Applying Concepts to Dice Rolling

• Identifying events like prime number outcomes helps construct a suitable sigma-algebra for assigning probabilities.

• Probability values are assigned based on fair die assumptions within constructed sigma-algebras.

Probability and Conditional Probability

In this section, the concept of probability and conditional probability is discussed, along with the application of conditional probability formula and Bayes' theorem.

Understanding Probability

• The discussion starts by explaining that in a fair coin toss scenario, each elementary outcome has an equal probability of occurrence, which is 1/4.

Conditional Probability Formula

• Introduces the conditional probability formula: P(A|B) = P(A ∩ B) / P(B), where events A and B are considered.

Application of Conditional Probability

• Explores the probability of both coin tosses resulting in heads given that at least one resulted in heads.

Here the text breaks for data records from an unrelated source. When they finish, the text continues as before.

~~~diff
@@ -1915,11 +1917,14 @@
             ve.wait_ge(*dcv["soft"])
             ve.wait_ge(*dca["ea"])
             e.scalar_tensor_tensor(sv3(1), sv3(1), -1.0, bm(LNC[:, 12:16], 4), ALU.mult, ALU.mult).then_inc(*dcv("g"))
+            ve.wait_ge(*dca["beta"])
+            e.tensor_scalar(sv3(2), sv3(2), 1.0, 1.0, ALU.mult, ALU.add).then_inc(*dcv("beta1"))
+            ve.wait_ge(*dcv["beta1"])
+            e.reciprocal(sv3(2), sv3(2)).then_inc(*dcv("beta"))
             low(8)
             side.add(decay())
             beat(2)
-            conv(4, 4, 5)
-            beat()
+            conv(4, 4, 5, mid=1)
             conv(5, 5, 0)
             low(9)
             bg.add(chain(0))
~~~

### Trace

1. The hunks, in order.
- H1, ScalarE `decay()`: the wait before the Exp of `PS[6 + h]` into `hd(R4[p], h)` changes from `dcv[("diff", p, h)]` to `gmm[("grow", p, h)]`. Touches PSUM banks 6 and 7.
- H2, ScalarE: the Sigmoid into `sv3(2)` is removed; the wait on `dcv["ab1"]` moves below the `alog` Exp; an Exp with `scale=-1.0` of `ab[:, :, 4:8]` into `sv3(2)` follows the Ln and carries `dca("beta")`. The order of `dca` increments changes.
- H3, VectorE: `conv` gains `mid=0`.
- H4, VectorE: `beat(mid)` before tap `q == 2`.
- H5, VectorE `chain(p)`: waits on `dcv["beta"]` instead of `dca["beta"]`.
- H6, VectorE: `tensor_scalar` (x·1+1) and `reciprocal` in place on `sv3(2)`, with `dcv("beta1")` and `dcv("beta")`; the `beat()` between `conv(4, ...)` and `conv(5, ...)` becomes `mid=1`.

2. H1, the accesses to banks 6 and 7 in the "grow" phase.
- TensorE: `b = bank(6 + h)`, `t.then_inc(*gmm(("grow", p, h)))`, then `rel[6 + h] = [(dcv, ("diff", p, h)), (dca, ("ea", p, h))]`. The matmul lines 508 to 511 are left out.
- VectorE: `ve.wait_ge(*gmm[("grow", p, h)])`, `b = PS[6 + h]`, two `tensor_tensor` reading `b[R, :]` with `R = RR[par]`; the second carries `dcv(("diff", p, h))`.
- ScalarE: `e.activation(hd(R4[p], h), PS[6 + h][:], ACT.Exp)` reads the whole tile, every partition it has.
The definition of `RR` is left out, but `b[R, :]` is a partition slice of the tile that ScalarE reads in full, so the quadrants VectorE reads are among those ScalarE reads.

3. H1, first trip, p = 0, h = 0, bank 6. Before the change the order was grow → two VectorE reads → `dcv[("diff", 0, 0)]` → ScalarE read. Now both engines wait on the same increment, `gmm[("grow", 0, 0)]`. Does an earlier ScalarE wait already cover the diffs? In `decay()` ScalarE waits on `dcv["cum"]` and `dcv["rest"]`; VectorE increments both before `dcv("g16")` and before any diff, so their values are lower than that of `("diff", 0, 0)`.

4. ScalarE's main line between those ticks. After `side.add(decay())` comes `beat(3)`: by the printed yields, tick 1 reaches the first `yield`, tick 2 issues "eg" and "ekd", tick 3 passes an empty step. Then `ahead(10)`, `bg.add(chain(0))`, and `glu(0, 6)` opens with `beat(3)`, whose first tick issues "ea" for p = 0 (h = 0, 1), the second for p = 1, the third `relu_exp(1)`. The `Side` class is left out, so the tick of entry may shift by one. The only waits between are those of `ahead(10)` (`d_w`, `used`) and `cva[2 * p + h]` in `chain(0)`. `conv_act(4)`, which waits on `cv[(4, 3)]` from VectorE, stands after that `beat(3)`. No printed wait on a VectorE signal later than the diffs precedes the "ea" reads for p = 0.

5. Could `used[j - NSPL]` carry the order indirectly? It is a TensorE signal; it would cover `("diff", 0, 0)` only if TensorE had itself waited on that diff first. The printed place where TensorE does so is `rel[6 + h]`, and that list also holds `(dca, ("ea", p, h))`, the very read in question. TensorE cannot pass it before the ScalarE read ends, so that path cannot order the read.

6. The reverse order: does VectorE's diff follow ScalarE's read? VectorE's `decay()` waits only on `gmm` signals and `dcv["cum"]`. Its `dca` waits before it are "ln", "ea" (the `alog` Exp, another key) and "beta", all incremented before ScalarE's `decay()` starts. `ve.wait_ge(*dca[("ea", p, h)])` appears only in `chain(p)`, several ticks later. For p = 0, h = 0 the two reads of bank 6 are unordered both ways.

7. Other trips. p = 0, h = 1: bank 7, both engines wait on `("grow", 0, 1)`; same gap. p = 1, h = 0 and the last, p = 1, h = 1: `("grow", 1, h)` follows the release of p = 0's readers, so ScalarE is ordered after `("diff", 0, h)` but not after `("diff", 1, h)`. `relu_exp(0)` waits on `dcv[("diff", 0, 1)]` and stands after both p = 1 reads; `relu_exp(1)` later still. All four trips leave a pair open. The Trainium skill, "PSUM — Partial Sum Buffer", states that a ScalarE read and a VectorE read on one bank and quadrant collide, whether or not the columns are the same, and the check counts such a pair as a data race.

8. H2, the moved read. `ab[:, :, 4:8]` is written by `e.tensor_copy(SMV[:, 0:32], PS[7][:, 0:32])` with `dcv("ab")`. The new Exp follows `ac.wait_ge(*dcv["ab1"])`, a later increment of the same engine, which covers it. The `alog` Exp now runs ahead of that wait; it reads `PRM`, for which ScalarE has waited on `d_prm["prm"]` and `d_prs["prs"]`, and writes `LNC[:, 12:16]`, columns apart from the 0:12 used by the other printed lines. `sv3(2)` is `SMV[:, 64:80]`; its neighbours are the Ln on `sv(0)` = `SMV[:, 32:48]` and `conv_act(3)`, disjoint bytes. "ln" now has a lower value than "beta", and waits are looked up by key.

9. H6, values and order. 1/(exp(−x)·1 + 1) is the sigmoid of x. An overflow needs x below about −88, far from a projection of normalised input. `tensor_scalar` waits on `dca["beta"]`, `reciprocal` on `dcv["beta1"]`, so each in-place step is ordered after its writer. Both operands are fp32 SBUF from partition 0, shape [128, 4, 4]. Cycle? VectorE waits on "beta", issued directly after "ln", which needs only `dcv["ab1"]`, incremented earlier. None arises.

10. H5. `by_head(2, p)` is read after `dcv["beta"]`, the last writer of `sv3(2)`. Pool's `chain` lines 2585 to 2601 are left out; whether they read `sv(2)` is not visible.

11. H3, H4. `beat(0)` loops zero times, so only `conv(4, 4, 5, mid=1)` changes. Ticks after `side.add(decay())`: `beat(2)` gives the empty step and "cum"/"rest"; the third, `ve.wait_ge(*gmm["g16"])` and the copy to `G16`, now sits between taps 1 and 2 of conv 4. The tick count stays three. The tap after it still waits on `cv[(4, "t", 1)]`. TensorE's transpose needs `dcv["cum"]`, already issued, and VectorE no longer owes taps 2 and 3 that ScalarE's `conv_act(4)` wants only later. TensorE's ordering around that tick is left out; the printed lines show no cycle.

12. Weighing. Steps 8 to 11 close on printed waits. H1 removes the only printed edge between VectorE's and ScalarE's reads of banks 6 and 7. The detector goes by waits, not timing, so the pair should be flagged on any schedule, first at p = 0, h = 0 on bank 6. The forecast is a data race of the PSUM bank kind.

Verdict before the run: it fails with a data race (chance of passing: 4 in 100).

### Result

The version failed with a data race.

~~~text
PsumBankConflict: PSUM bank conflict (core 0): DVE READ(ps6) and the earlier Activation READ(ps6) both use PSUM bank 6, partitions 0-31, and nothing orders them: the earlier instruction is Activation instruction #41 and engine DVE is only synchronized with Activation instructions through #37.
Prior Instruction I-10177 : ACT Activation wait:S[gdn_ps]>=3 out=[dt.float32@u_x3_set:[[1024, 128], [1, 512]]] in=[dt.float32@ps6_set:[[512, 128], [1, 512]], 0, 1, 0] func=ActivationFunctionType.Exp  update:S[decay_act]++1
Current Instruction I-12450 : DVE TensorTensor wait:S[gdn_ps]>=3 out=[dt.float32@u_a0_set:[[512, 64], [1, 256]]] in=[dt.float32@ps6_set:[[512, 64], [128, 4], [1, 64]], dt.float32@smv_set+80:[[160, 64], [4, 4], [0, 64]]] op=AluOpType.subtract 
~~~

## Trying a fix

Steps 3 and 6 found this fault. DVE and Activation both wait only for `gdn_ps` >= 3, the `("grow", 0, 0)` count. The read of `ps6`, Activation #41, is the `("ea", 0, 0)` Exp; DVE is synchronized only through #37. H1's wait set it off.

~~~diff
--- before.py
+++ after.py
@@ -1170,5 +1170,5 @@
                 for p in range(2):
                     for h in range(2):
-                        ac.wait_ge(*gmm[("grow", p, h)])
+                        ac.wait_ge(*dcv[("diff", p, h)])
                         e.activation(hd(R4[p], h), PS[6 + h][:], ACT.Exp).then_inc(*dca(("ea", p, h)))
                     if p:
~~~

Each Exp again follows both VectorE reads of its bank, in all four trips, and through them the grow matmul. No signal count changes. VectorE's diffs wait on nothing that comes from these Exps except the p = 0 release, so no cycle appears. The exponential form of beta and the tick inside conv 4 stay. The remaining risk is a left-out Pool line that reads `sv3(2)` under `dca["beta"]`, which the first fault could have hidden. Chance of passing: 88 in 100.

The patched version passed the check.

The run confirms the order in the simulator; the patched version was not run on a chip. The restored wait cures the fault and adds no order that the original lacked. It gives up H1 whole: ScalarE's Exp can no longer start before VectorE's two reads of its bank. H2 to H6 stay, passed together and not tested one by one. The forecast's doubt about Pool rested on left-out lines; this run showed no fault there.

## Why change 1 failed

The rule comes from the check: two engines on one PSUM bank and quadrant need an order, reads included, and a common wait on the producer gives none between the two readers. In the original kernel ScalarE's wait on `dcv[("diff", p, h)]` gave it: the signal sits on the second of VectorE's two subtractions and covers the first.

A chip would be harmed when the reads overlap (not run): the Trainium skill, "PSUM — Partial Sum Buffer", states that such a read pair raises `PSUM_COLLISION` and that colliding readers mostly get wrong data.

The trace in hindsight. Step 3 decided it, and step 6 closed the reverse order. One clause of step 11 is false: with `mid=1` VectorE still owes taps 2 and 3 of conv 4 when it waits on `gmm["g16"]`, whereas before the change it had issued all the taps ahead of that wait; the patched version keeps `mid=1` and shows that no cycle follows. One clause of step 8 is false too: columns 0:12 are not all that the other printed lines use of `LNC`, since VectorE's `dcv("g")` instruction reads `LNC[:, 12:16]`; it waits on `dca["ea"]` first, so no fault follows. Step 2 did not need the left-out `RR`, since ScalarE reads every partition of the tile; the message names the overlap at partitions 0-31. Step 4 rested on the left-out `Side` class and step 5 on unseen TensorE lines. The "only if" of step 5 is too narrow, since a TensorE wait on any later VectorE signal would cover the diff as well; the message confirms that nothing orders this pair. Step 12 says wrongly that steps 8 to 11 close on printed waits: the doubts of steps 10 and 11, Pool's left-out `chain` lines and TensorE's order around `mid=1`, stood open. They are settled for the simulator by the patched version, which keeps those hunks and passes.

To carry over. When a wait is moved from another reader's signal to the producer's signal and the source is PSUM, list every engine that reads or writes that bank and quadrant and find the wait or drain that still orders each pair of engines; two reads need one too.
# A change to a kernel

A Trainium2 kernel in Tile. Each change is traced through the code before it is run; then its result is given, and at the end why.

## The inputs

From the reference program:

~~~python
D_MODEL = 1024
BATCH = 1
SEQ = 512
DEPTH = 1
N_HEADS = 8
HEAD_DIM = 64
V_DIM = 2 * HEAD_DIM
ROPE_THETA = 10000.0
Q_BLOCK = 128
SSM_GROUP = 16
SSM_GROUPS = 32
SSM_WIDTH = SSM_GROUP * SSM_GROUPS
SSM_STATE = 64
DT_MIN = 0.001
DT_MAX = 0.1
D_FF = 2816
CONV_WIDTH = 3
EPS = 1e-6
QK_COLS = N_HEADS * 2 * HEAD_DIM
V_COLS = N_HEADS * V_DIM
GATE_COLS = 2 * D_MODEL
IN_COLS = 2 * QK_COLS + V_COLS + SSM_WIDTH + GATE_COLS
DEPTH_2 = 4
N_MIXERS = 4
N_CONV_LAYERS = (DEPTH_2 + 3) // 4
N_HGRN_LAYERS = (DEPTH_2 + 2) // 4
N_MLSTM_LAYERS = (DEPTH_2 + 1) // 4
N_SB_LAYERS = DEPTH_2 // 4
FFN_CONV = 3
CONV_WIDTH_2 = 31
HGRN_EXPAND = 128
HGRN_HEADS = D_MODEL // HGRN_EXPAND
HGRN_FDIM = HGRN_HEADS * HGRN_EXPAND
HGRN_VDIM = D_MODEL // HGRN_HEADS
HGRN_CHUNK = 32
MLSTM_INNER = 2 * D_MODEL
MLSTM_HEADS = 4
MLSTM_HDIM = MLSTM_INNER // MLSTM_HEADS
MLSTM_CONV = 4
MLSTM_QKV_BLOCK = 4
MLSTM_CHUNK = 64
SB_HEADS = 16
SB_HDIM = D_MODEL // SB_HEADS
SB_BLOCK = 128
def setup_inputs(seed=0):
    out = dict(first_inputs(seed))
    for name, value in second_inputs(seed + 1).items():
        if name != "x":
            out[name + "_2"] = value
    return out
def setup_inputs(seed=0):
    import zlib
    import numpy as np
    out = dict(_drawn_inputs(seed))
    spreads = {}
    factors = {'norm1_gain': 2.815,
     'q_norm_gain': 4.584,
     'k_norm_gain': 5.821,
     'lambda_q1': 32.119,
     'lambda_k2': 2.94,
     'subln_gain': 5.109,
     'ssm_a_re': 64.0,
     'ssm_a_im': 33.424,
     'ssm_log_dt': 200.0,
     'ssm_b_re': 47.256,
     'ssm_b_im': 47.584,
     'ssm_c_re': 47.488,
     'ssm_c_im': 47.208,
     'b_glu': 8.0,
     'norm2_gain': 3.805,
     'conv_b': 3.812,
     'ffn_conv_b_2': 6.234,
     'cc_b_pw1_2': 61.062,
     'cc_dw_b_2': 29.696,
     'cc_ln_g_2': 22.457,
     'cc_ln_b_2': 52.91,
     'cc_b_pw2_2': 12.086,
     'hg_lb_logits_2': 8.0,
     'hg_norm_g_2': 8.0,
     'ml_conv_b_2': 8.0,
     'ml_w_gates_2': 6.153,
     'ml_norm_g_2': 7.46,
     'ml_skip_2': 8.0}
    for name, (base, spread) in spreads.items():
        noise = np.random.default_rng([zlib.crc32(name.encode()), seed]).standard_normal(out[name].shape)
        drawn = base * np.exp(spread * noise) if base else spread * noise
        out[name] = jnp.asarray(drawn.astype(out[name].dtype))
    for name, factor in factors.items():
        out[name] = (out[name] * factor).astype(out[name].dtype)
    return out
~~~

The calculation involves applying the conditional probability formula to determine the outcome.

Bayes' Theorem

This section delves into Bayes' theorem or Bayes' rule, highlighting its significance in computing conditional probabilities from inverse conditional probabilities.

Bayes' Rule Explanation

• Discusses rearranging the equation for conditional probability to derive Bayes' rule: P(A|B) = P(B|A) * P(A) / P(B).

Importance of Bayes' Rule

• Emphasizes that Bayes' rule allows for calculating the probability of event A given event B using information about event B given A along with probabilities of events A and B.

Application of Bayes' Theorem

This part illustrates a problem where Bayes' rule is applicable, showcasing how it aids in determining probabilities based on known information.

Problem Scenario

• Presents a scenario involving multiple-choice questions where students either know answers or guess them based on certain probabilities.

Applying Bayes' Rule

• Demonstrates how to use Bayes’ rule to calculate the probability that a student knew an answer given they answered correctly. The process involves considering different probabilities related to knowing or guessing answers.

Independence and Conditional Independence

Explores concepts of independence and conditional independence among events, shedding light on their definitions and implications.

Independence Definition

• Defines independent events as those where the intersection's probability equals the product of individual probabilities, emphasizing mutual exclusivity.

Conditional Independence Explanation

Madras Admission Probability Analysis

The discussion analyzes the admission probabilities at IIT Madras based on candidates' GATE scores and their admission status at IIT Bombay.

Admission Probability Comparison

• Admission into IIT Bombay is solely based on the candidate's GATE score.

• The probability of admission into IIT Madras, given knowledge of the candidate's admission status in IIT Bombay and their GATE score, equals the probability calculated solely based on the GATE score.

• Knowing a candidate's admission status in IIT Bombay does not provide additional information for predicting admission into IIT Madras.